The builders came out and concluded that somewhere in the construction process somebody had cut the 220 line. Now it was somewhere buried behind the drywall (built on slab). They looked pretty pissed off trying to figure out how to run a new 220 line without having to tear finished painted sheetrock down for as little expense as possible until I told them I’d be prefectly fine with a gas unit which would be a snap for them to hook up since it sat about 2 feet away from the gas furnace.

Apparently there is already one electric water heater for another unit, so whatever wiring necessary has already been done. The units all have separate meters, fuse boxes, and water bills.

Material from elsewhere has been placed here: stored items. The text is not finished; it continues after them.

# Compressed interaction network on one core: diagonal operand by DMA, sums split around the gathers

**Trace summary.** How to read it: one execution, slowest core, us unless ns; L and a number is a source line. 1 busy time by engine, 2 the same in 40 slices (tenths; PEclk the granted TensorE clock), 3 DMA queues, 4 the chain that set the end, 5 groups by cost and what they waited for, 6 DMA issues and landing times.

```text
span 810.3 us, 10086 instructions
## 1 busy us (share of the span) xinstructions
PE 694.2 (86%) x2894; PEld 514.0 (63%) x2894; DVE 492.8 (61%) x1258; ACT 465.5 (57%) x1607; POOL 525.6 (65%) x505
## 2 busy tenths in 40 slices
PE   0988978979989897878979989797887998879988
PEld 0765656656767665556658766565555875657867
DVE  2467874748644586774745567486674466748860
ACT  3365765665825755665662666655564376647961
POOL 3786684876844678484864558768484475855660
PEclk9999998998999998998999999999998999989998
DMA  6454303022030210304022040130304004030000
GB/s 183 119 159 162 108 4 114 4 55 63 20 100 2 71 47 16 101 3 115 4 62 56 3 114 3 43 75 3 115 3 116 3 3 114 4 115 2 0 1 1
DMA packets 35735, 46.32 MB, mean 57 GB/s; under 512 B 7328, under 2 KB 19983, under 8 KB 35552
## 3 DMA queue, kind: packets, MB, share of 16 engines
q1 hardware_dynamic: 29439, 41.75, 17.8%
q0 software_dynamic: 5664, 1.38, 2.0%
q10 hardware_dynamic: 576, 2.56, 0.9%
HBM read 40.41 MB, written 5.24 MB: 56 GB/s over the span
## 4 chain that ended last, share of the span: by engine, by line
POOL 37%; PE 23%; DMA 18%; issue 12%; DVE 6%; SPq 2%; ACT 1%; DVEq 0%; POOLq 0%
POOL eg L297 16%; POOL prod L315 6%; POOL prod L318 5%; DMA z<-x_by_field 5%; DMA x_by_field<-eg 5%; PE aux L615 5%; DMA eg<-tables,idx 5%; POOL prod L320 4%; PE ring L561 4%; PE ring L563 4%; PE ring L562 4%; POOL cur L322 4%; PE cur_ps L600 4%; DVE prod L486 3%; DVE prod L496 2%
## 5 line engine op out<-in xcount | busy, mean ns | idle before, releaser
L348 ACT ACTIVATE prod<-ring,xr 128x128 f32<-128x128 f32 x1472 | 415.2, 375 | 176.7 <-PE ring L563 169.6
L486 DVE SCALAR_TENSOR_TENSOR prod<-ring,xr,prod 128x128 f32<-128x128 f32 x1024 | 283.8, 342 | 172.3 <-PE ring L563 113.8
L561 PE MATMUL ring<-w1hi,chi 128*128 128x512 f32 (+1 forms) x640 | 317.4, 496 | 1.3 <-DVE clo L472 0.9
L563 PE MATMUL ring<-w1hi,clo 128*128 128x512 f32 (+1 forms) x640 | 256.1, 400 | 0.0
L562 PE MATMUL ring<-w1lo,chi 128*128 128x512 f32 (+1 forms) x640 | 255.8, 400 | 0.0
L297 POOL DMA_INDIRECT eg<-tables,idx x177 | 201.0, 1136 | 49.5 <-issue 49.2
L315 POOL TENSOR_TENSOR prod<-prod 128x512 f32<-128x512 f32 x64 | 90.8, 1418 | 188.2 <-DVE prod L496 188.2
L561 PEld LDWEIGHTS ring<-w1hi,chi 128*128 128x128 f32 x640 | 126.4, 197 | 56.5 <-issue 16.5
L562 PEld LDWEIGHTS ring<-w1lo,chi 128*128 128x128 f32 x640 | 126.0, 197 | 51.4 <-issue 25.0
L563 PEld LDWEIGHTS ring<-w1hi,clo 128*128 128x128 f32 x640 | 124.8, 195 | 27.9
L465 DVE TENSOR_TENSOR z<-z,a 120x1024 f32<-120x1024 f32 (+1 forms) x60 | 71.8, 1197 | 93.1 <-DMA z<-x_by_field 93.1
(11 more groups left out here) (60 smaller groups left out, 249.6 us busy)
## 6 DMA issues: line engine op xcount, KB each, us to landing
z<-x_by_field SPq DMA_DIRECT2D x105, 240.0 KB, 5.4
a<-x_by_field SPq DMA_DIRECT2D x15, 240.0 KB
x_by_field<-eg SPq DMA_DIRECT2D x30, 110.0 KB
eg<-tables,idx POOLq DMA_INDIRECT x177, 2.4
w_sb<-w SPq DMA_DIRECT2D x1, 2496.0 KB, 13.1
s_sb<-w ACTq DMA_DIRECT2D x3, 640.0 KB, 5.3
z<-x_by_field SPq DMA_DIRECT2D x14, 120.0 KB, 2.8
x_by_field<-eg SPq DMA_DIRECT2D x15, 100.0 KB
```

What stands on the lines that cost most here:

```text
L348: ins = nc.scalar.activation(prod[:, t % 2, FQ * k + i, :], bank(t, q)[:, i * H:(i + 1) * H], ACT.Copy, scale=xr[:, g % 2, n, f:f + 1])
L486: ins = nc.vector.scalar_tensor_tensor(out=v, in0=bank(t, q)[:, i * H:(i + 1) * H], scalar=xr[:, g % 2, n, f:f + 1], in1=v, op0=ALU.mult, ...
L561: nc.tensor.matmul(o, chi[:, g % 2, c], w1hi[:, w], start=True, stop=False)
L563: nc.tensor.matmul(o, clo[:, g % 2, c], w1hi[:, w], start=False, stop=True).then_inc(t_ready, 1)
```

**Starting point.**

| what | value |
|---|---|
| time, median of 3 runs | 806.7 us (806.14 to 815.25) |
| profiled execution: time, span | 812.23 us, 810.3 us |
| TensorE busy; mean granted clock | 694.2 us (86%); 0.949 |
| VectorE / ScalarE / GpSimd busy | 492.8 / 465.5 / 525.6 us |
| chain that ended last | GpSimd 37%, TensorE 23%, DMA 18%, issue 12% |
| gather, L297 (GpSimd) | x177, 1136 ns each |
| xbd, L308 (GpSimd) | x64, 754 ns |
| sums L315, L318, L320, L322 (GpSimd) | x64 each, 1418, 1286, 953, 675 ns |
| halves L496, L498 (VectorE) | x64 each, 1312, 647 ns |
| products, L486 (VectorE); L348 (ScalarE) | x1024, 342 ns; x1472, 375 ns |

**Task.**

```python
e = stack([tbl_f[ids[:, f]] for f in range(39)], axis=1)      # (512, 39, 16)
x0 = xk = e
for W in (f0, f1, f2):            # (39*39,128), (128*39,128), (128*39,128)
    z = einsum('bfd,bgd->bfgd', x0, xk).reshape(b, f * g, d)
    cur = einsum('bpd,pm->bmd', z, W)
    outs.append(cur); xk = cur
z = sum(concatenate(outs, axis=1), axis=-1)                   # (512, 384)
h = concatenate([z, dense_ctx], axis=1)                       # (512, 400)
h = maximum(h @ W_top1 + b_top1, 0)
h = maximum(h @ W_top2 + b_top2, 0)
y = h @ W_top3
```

The power bill is complicated to parse, but I would say that electric typically tends to be three times that of gas. So replacing X units of gas with X units of electric is gonna cost. Yikes.

I hope you put in an indirect unit. More efficient than most gas water heaters, does not require its own gas supply or its own vent.

Depending on where you live, a heat pump electric water heater can narrow the difference between gas and electric.

A timer can help with electric water heaters if your household has a schedule of getting up, showering, going to work and not using much hot water in the evenings. Water holds its heat well, and you can set the timer to keep the power off most of the day. Some electric utilities even provide discounts and the timers for this.

There are a few moving parts to your question you need to isolate before any answer can be definitive

Instantaneous (on demand flow) or Storage (large tank) heaters?
Daily/monthly Supply charges for both gas and electricity?
Are there other gas using appliances in the house (obv. you have other electrical loads).
Unit cost of each utility (kw/H, PJ, BTU, etc)
Ambient temperature conditions.
Are there variable electrical tariffs based on time of use (heat hot water at night with cheaper power).
Local or state incentives for energy efficient appliances?

If hot water heating is the only gas user in the house, it’s highly likely disconnecting gas and replacing with an electric heater would be cheaper as you can discount any fixed gas utility supply charges. If the ambient temperature is generally above freezing, an electric heat pump would be even better. Heat pumps have fantastic CoP.

FWIW, I have a 60 gal water heater that costs around $600/yr to run (@ $0.10 per kwh) for a family of four.

Although electricity is pretty cheap we have an oil-fired tank because it heats much faster than electricity. We heat the house partly with electricity and partly with oil. It switches automatically to oil when the outside temperature hits -12 C. At the same time the cost of electricity triples. The rest of the time, we get a 20% discount on our electricity for having this arrangement.

This reminds me that both gas and electric water heaters should have an Energy Star sticker on them that details the annual energy cost based on some assumptions. The OP could visit the local Home Depot (or website) and do some comparisons between comparable models.

But is the 220 line properly terminated, or do you have a live line buried somewhere in the wall just waiting to start a fire?

They disconnected it from breaker panel and took out as much wire as they could reach, about 6 feet.

But they need to put in a dedicated circuit from your fuse box to your new water heater. They can’t use the same circuit used for the other unit.

It’s almost certain that she’ll go with a straight replacement, because she’ll have to pay two service men to change it to electric, and only one to keep it as gas.